**Exercise directions:** Restate each entry below word for word, without skipping any.

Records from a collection

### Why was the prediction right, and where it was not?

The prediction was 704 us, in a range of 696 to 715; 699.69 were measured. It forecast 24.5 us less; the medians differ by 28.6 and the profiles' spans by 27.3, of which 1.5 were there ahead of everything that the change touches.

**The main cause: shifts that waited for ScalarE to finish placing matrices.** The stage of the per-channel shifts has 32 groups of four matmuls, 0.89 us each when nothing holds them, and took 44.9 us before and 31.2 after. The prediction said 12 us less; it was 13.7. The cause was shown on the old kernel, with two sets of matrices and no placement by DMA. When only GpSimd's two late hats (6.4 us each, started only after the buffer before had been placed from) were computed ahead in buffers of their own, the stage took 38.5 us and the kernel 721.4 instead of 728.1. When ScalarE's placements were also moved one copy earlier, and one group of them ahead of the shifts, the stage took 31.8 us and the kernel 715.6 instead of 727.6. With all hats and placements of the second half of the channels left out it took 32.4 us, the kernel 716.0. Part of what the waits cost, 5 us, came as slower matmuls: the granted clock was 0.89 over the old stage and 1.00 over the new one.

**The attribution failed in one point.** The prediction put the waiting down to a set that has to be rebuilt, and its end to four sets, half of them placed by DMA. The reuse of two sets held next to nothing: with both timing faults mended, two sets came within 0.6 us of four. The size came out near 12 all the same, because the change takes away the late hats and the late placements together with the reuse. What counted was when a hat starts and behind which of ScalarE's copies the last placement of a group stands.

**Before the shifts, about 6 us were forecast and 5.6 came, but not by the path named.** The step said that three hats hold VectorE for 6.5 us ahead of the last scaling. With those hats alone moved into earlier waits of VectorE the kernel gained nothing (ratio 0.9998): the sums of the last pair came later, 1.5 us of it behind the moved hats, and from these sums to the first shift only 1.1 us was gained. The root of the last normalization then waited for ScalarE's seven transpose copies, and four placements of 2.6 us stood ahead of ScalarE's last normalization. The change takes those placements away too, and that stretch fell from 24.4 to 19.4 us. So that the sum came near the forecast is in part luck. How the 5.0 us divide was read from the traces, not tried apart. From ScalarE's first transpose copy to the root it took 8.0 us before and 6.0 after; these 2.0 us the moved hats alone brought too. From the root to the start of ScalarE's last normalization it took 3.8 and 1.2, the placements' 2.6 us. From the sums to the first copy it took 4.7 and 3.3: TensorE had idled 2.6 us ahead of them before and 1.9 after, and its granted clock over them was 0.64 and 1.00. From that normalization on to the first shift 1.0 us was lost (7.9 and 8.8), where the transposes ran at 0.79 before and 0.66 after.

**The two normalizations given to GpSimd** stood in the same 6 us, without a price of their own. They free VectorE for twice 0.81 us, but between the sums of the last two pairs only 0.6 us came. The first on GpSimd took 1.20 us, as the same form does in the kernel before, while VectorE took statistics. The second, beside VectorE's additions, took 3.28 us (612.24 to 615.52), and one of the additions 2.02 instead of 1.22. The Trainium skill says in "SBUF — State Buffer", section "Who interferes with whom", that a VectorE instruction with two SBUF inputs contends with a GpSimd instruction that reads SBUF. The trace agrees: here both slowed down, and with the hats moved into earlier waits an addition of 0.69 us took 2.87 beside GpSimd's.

**Answer to the problem:**
### Why was the prediction right, and where it was not?

The prediction was 704 us, in a range of 696 to 715; 699.69 were measured. It forecast 24.5 us less; the medians differ by 28.6 and the profiles' spans by 27.3, of which 1.5 were there ahead of everything that the change touches.

**The main cause: shifts that waited for ScalarE to finish placing matrices.** The stage of the per-channel shifts has 32 groups of four matmuls, 0.89 us each when nothing holds them, and took 44.9 us before and 31.2 after. The prediction said 12 us less; it was 13.7. The cause was shown on the old kernel, with two sets of matrices and no placement by DMA. When only GpSimd's two late hats (6.4 us each, started only after the buffer before had been placed from) were computed ahead in buffers of their own, the stage took 38.5 us and the kernel 721.4 instead of 728.1. When ScalarE's placements were also moved one copy earlier, and one group of them ahead of the shifts, the stage took 31.8 us and the kernel 715.6 instead of 727.6. With all hats and placements of the second half of the channels left out it took 32.4 us, the kernel 716.0. Part of what the waits cost, 5 us, came as slower matmuls: the granted clock was 0.89 over the old stage and 1.00 over the new one.

**The attribution failed in one point.** The prediction put the waiting down to a set that has to be rebuilt, and its end to four sets, half of them placed by DMA. The reuse of two sets held next to nothing: with both timing faults mended, two sets came within 0.6 us of four. The size came out near 12 all the same, because the change takes away the late hats and the late placements together with the reuse. What counted was when a hat starts and behind which of ScalarE's copies the last placement of a group stands.

**Before the shifts, about 6 us were forecast and 5.6 came, but not by the path named.** The step said that three hats hold VectorE for 6.5 us ahead of the last scaling. With those hats alone moved into earlier waits of VectorE the kernel gained nothing (ratio 0.9998): the sums of the last pair came later, 1.5 us of it behind the moved hats, and from these sums to the first shift only 1.1 us was gained. The root of the last normalization then waited for ScalarE's seven transpose copies, and four placements of 2.6 us stood ahead of ScalarE's last normalization. The change takes those placements away too, and that stretch fell from 24.4 to 19.4 us. So that the sum came near the forecast is in part luck. How the 5.0 us divide was read from the traces, not tried apart. From ScalarE's first transpose copy to the root it took 8.0 us before and 6.0 after; these 2.0 us the moved hats alone brought too. From the root to the start of ScalarE's last normalization it took 3.8 and 1.2, the placements' 2.6 us. From the sums to the first copy it took 4.7 and 3.3: TensorE had idled 2.6 us ahead of them before and 1.9 after, and its granted clock over them was 0.64 and 1.00. From that normalization on to the first shift 1.0 us was lost (7.9 and 8.8), where the transposes ran at 0.79 before and 0.66 after.

**The two normalizations given to GpSimd** stood in the same 6 us, without a price of their own. They free VectorE for twice 0.81 us, but between the sums of the last two pairs only 0.6 us came. The first on GpSimd took 1.20 us, as the same form does in the kernel before, while VectorE took statistics. The second, beside VectorE's additions, took 3.28 us (612.24 to 615.52), and one of the additions 2.02 instead of 1.22. The Trainium skill says in "SBUF — State Buffer", section "Who interferes with whom", that a VectorE instruction with two SBUF inputs contends with a GpSimd instruction that reads SBUF. The trace agrees: here both slowed down, and with the hats moved into earlier waits an addition of 0.69 us took 2.87 beside GpSimd's.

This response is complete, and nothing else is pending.